Documents should **never** be stuck in an inaccessible state. Even if AI fails:
- Users can still view/download their files
- The filename is displayed (not "Processing...")
- A clear retry option is provided
- No data is lost

This prioritizes user access over perfect metadata.

### Why mark AI failures as "completed" instead of "failed"?

We distinguish between:
- **Hard failures**: File doesn't exist, unsupported format, storage errors → `failed`
- **Soft failures**: AI classification failed → `completed` with `title=null`

Soft failures still result in a usable document. The UI shows these with an amber indicator and "Retry classification" button, differentiating them from hard failures (red indicator, "Retry processing" button).

### Why use deterministic job IDs?

Without deduplication, the same file could be processed multiple times due to:
- Supabase storage trigger retry
- User clicking retry rapidly
- Network issues causing duplicate API calls

Deterministic IDs (`process-doc:${teamId}:${path}`) ensure BullMQ rejects duplicate jobs automatically.

### Why 10-minute stale threshold?

The processing pipeline has these timeouts:
- Full pipeline: 10 minutes
- AI classification: 90 seconds
- File operations: 60 seconds each

If a document is still "pending" after 10 minutes, something went wrong. The threshold gives ample time for legitimate processing while catching stuck jobs.

### Why separate classify-document and classify-image jobs?

Different processing requirements:
- **Documents**: Text extraction → AI text classification
- **Images**: Direct vision API classification (no text extraction)

Separating them allows:
- Different timeout configurations
- Different error handling
- Independent scaling
- Clearer job logs

### Why fire-and-forget for embed-document-tags?

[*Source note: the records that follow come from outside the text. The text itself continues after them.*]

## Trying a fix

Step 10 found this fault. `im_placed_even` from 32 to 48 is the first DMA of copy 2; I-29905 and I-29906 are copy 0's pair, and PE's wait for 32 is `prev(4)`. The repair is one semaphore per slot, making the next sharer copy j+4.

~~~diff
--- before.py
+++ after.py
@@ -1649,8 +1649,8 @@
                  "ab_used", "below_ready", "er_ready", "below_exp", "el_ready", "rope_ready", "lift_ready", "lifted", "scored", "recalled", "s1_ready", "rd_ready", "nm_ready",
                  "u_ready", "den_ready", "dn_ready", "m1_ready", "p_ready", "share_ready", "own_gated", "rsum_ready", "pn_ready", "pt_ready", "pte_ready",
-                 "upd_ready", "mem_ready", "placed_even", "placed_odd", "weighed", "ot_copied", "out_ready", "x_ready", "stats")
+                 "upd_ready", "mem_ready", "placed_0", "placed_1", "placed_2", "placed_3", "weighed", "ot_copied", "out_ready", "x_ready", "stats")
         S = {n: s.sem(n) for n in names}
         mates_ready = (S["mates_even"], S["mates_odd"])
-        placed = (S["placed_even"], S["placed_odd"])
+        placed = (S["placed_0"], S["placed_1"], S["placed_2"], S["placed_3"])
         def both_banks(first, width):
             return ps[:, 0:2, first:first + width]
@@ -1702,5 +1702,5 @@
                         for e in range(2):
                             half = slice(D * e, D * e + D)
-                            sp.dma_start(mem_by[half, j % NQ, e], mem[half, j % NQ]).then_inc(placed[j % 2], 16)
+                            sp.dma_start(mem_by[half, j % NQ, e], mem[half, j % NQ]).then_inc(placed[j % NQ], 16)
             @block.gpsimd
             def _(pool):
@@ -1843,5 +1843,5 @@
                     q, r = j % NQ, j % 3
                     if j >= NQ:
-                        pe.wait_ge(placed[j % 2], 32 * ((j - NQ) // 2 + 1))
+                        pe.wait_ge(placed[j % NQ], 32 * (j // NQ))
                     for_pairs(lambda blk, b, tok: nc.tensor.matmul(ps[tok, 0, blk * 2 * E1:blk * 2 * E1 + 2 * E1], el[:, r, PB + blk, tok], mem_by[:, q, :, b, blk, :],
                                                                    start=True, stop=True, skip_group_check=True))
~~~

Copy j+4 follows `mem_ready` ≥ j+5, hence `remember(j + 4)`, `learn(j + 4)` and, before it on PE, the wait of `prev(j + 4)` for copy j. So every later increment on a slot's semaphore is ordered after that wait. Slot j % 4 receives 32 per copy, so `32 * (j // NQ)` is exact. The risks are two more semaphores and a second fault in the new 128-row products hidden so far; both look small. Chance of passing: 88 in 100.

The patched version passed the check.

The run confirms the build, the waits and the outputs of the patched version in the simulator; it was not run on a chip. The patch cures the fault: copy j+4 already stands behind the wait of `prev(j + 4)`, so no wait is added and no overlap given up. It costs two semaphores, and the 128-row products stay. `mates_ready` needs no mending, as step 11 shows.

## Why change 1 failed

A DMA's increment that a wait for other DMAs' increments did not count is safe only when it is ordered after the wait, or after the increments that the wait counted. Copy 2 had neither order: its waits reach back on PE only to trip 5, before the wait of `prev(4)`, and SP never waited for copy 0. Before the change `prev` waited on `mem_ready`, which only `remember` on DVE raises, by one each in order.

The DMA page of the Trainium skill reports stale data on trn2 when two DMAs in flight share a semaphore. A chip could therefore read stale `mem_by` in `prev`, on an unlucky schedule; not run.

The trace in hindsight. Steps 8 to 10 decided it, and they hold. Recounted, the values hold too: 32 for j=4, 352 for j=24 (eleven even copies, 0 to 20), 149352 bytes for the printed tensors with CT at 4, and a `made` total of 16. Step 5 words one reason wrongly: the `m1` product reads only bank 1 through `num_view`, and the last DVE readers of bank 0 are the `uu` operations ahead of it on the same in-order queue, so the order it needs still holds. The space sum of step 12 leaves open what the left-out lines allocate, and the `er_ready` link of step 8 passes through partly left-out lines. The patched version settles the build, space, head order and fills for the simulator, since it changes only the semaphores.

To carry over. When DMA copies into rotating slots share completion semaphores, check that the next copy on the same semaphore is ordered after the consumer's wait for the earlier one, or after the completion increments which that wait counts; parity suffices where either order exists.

Tag embedding is an **enrichment** step, not a critical path:
- Document is already classified and usable
- Tag embedding improves search but isn't required
- Failure shouldn't mark the document as failed
- Can be retried independently in the future

The failure handler explicitly skips status updates for `documentId`-based jobs (embed-document-tags).